Over the weeks, the chess kids progressed to a reasonable standard. They played one another, they challenged and beat me, they seemed to enjoy themselves. In fact, when the time came to renew activities at the end of term, half of the kids chose to stay at the chess. And on their return in January, a couple of them told me excitedly that they’d woken up on Christmas day to a new chess set under the tree. One of them even got a ‘Best Of Jazz’ CD too. As it turned out, Chess (and Jazz and Blues) Club was alright.

We’ve binged recently on The Queen’s Gambit, Netflix’s seven-parter that tells the story of a young girl’s rise to Grandmaster level. It’s ace.

Set against a backdrop of 50s and 60s Cold War America, it is, on every level, a triumph. Visually, it’s stunning. From the trippy, imagined chess pieces that emerge from the ceiling each night and play combinations of winning moves that the lead character Beth Harmon commits to memory, to the period-perfect set design, every episode has the appearance of being filmed through a particularly agreeable Instagram filter. The more poetic of us might even suggest that the muted tones and dull pastels of the actors’ clothes that contrast with the glossy shine of hardwood and chrome are metaphors for the opposing sides on the chessboard itself.

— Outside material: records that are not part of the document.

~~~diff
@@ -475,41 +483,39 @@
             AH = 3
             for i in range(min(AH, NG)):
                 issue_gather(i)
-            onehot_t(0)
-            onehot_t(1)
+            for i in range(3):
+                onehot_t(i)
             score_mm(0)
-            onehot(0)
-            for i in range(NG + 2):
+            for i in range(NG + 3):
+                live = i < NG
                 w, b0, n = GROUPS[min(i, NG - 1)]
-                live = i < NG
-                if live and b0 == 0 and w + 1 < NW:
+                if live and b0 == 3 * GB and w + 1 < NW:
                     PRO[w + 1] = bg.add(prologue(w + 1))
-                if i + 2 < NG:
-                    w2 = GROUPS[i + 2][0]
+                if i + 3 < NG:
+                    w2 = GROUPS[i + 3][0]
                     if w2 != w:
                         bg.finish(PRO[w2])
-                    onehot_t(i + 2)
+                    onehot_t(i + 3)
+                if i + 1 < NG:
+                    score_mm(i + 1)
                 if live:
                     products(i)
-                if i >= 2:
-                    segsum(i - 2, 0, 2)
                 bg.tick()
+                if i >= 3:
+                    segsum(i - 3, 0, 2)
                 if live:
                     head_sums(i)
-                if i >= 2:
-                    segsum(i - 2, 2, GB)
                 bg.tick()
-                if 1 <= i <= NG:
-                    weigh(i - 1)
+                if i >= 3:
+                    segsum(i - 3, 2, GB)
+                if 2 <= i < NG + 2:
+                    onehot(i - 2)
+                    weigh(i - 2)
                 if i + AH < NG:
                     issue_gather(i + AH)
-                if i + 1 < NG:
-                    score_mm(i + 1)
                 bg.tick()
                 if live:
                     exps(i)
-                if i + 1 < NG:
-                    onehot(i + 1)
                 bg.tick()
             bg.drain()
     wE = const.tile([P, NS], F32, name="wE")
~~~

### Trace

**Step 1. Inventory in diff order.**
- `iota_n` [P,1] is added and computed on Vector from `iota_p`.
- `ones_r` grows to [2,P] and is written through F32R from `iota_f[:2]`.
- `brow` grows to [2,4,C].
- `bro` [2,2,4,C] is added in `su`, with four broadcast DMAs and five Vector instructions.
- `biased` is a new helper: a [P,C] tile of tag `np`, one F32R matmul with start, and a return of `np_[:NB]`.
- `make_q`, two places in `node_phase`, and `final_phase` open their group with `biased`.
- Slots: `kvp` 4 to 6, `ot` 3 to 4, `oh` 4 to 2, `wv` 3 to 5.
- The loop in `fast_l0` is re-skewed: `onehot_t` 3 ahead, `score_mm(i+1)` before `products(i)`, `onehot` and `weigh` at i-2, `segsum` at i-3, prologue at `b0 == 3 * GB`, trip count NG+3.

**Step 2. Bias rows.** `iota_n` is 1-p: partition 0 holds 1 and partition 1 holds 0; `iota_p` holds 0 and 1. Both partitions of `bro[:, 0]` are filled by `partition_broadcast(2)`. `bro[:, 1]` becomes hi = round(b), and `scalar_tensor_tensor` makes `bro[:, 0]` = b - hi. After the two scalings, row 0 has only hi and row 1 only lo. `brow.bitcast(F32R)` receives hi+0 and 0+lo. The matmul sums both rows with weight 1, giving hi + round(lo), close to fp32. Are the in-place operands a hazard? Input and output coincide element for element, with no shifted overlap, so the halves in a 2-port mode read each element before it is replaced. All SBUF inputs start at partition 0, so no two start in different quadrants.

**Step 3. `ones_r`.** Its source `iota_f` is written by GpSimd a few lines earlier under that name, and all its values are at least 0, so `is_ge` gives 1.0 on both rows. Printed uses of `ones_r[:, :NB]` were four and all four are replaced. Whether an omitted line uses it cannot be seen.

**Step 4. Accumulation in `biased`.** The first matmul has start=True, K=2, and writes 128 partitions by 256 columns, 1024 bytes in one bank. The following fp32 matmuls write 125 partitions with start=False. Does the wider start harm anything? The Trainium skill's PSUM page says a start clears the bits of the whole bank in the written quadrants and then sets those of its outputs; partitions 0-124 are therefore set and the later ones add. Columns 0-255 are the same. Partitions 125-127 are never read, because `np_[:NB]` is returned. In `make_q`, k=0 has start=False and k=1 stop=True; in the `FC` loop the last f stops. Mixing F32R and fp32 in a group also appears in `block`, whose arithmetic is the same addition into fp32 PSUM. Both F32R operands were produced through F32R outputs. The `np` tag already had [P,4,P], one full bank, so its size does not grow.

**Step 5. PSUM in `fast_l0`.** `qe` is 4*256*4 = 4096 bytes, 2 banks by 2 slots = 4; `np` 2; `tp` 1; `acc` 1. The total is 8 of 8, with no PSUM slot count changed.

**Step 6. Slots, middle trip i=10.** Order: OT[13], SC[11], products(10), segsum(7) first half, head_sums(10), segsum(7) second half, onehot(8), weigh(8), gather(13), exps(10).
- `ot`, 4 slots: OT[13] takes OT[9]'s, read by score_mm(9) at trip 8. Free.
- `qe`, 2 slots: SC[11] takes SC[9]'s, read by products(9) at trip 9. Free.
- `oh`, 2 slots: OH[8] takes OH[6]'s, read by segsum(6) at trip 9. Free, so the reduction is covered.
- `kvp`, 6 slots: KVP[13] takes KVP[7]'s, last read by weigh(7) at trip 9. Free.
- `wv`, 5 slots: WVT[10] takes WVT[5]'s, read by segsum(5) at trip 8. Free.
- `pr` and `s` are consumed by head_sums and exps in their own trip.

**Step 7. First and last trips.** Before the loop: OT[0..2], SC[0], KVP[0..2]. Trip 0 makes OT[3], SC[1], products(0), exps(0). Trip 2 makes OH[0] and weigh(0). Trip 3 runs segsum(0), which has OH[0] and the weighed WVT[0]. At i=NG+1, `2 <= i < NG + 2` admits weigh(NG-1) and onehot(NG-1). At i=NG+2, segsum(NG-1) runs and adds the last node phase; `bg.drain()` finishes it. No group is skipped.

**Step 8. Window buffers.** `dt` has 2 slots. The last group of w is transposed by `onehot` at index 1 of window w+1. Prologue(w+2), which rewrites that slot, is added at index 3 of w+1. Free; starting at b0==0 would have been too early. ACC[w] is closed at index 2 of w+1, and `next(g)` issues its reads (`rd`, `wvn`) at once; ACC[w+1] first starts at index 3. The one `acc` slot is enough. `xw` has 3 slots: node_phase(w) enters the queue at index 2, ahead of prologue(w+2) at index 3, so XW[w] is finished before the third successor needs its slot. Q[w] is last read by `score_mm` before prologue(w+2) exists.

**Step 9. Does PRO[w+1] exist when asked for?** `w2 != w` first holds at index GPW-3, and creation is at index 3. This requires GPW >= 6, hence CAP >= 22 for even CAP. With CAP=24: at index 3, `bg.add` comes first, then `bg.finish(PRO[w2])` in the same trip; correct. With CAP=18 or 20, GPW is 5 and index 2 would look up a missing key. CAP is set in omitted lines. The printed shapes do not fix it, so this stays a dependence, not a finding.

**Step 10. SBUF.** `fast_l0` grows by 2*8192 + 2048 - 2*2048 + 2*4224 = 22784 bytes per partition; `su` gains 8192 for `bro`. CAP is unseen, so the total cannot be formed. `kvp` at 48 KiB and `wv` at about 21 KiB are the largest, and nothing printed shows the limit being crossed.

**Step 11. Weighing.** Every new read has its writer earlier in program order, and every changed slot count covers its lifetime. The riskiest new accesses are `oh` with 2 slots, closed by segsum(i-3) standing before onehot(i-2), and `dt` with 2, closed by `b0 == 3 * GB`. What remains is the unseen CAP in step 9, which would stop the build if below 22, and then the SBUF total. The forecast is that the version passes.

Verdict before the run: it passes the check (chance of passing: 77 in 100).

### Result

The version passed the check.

The cars – big, American gas guzzlers, all sleek fins and whitewalls, cruise across the background like gliding bishops picking off pawns. The houses, with their mod cons and perfect lawns, bordered by subtly territorial picket fences, are the very symbol of nuclear family success. ‘Stay out,’ they scream silently, ‘or I’ll take you out.’ It’s a world at odds with the lead character – supremely played by Anya Taylor-Joy – yet here she is.

Quincy JonesComin’ Home Baby

The hotels where the chess matches are played, especially as the series progresses and the competitions become more exclusive, are grand affairs. Jet-setting across the continents, Harmon and her mother enjoy nothing less than the good life. Expensively-wallpapered corridors and opulently furnished dining areas are accessed via long-winding and never-ending Art Deco staircases.

There’s a terrific scene set in Miami where the swingin’ Quincy Jones track above perfectly soundtracks Harmon movin’ on up to the competition floor, sashaying confidently to another crushing victory against an awkward and embarrassed male player, all the while looking like Jackie Onassis’ cool half-sister.

A horrendous childhood and a less-than-smooth passage into adulthood comes at a cost to our young prodigy. To cope with all that life has thrown at her, Harmon has developed a fondness for tranquilisers and booze. Her numerous breakdowns and spirals into addiction are soundtracked by period-era deep cuts. If she’s not kicking off a three-day bender by dancing like no-one is watching to Shocking Blue’s Venus, she’s discovering pot to the sound of Gabor Szabo.

Gabor SzaboSomewhere I Belong

The throb and thrum, the slowly spidering guitar line, the creeping paranoia and electric dischord are just the thing to simulate an out of body experience, no?

Or how about Gillian Hills’ 1965 slice of fingersnappin’ French Yé-yé mod-pop?

Gillian HillsTut Tut Tut Tut

Druggable yet fruggable, Tut Tut Tut Tut features during another particularly memorable scene, bursting through the stately piano that is woven through the soundbed of each episode, as joyously unexpected as the ever-attacking Harmon choosing to play the Sicilian Defence.

To be perfectly honest, every scene with Taylor-Joy in it is memorable. Usually, a blink of her dark almond eyes is all it takes to hook you in. She plays perfectly the ever-spiralling Harmon with a magnetism that should win her whatever awards are going these days for Netflix dramas. 

The Queen’s Gambit is a masterclass in stylish home cinema. As the year creeps to an undignified close, we may well have found the best thing about it. Watch it. Now!